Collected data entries
● ● ● ●

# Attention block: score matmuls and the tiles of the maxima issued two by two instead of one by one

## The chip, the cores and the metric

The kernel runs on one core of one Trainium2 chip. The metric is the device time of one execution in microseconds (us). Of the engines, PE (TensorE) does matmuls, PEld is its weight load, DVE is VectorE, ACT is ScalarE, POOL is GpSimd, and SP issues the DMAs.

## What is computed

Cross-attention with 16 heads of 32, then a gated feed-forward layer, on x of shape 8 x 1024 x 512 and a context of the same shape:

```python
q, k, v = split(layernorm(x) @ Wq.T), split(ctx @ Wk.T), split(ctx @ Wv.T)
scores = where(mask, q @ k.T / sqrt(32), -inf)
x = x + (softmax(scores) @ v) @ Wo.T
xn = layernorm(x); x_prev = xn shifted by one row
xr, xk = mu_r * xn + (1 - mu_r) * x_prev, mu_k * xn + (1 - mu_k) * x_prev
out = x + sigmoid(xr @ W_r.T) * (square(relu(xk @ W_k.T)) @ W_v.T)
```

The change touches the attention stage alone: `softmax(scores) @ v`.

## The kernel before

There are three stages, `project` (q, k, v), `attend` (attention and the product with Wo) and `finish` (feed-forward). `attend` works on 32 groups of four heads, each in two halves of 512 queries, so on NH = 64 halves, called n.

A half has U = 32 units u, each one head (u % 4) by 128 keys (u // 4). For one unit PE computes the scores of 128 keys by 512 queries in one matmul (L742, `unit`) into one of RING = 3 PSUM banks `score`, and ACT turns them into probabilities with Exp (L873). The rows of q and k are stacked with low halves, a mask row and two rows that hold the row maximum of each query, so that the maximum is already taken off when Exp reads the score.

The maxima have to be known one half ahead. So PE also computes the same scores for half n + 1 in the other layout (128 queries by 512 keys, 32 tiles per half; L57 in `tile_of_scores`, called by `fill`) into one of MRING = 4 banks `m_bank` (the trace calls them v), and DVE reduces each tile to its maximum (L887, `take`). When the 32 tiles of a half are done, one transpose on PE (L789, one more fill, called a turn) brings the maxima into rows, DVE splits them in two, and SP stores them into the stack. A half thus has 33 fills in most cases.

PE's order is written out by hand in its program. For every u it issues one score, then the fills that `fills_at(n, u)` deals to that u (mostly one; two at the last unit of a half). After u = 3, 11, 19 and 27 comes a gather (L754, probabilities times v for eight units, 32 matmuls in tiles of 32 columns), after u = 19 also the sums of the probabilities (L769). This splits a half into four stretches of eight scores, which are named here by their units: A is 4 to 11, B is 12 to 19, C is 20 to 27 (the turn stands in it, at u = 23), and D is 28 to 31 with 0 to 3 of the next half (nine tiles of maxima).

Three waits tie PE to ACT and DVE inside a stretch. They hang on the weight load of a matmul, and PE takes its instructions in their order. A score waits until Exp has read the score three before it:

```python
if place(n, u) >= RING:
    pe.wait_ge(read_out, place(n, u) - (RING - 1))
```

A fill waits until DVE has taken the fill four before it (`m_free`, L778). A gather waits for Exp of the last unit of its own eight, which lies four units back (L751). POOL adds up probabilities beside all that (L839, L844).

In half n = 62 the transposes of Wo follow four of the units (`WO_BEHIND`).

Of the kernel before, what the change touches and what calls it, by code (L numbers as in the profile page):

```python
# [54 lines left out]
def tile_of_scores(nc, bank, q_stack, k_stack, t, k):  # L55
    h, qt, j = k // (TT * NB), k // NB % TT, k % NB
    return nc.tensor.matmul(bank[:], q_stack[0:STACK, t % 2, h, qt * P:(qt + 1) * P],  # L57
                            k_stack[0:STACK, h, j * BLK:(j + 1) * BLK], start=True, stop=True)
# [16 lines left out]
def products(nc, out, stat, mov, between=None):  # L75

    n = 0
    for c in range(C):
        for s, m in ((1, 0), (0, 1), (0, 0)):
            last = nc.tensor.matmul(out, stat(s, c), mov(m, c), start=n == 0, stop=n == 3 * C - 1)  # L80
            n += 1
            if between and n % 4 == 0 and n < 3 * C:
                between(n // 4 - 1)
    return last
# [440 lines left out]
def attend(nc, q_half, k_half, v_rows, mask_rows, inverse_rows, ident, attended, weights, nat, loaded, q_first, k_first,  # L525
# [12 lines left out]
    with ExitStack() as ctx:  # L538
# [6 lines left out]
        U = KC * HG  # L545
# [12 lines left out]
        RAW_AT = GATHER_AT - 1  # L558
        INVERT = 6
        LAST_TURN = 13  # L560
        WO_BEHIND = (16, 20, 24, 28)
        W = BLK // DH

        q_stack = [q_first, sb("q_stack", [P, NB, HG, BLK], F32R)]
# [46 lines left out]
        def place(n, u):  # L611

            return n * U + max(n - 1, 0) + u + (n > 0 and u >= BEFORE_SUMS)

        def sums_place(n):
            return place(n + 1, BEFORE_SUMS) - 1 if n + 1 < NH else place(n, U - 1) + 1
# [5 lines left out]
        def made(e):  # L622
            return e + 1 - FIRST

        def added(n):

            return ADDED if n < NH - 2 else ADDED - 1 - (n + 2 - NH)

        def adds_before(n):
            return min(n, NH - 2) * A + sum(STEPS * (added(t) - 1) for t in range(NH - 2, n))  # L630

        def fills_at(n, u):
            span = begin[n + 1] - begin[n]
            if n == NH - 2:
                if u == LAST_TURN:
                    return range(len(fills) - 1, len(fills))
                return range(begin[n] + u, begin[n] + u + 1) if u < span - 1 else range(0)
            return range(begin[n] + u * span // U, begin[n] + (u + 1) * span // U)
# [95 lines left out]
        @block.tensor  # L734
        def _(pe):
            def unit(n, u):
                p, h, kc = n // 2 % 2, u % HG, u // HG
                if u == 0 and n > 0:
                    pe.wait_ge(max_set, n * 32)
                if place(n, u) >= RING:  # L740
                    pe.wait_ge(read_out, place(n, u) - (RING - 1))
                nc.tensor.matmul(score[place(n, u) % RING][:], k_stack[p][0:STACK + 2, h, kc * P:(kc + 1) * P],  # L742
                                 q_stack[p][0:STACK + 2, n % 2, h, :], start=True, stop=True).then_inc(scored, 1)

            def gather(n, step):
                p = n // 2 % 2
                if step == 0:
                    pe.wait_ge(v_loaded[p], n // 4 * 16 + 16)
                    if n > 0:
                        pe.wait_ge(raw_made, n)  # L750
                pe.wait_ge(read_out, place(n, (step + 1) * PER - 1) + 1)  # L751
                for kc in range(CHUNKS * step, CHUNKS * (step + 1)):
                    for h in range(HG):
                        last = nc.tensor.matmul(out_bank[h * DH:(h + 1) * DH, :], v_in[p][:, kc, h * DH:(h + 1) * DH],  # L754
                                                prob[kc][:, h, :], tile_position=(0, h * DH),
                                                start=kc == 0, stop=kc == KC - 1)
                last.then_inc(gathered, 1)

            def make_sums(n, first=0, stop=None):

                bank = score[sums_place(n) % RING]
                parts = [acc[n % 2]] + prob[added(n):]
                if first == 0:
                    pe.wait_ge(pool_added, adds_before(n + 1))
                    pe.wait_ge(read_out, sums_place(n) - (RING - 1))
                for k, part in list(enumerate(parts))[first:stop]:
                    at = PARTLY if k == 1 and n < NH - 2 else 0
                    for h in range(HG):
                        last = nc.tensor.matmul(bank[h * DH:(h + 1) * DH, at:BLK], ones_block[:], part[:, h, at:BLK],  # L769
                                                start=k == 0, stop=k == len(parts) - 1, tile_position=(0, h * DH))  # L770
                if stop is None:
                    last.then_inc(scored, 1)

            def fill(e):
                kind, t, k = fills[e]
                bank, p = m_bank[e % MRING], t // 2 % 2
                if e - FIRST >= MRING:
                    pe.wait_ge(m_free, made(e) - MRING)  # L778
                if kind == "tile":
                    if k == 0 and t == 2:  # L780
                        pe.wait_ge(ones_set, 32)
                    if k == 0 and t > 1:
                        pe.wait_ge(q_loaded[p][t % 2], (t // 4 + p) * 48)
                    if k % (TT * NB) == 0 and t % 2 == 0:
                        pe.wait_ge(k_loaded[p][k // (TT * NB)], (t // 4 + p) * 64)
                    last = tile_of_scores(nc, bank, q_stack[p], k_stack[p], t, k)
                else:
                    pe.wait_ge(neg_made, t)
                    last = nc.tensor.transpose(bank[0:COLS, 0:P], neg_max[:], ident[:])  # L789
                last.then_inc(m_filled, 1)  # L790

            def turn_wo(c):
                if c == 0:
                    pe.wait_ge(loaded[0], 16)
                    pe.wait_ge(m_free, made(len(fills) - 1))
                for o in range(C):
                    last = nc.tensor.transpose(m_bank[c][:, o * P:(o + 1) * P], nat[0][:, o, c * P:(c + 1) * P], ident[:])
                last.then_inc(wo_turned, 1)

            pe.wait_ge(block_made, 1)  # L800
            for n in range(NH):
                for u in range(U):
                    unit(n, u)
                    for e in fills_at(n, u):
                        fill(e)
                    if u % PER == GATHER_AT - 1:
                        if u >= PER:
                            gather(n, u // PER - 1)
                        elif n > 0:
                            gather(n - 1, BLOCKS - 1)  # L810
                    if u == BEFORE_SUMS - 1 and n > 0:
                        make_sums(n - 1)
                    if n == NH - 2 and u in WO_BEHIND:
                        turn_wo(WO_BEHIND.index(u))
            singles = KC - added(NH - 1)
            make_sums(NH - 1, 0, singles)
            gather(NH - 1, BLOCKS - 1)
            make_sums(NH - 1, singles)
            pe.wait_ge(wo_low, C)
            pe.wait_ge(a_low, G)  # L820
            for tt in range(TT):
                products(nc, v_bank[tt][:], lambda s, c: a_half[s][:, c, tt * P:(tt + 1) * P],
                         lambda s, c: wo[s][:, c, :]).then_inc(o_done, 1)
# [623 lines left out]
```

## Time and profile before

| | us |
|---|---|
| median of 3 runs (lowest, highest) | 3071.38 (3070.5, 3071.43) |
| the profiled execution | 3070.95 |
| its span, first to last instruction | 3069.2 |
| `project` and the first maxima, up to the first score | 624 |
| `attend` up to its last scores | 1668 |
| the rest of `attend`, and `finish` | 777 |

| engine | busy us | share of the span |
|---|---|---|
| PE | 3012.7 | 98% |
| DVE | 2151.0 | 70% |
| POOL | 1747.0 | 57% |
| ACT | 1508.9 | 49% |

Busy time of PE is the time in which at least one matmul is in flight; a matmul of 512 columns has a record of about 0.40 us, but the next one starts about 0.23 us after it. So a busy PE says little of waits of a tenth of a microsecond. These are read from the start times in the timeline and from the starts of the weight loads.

● ● ● ●

§ What the task asks: Return, exactly, the lines from the first line of the records above to the line containing "There are three", both included.

§ Task answer:
# Attention block: score matmuls and the tiles of the maxima issued two by two instead of one by one

## The chip, the cores and the metric

The kernel runs on one core of one Trainium2 chip. The metric is the device time of one execution in microseconds (us). Of the engines, PE (TensorE) does matmuls, PEld is its weight load, DVE is VectorE, ACT is ScalarE, POOL is GpSimd, and SP issues the DMAs.

## What is computed

Cross-attention with 16 heads of 32, then a gated feed-forward layer, on x of shape 8 x 1024 x 512 and a context of the same shape:

```python
q, k, v = split(layernorm(x) @ Wq.T), split(ctx @ Wk.T), split(ctx @ Wv.T)
scores = where(mask, q @ k.T / sqrt(32), -inf)
x = x + (softmax(scores) @ v) @ Wo.T
xn = layernorm(x); x_prev = xn shifted by one row
xr, xk = mu_r * xn + (1 - mu_r) * x_prev, mu_k * xn + (1 - mu_k) * x_prev
out = x + sigmoid(xr @ W_r.T) * (square(relu(xk @ W_k.T)) @ W_v.T)
```

The change touches the attention stage alone: `softmax(scores) @ v`.

## The kernel before

There are three stages, `project` (q, k, v), `attend` (attention and the product with Wo) and `finish` (feed-forward). `attend` works on 32 groups of four heads, each in two halves of 512 queries, so on NH = 64 halves, called n.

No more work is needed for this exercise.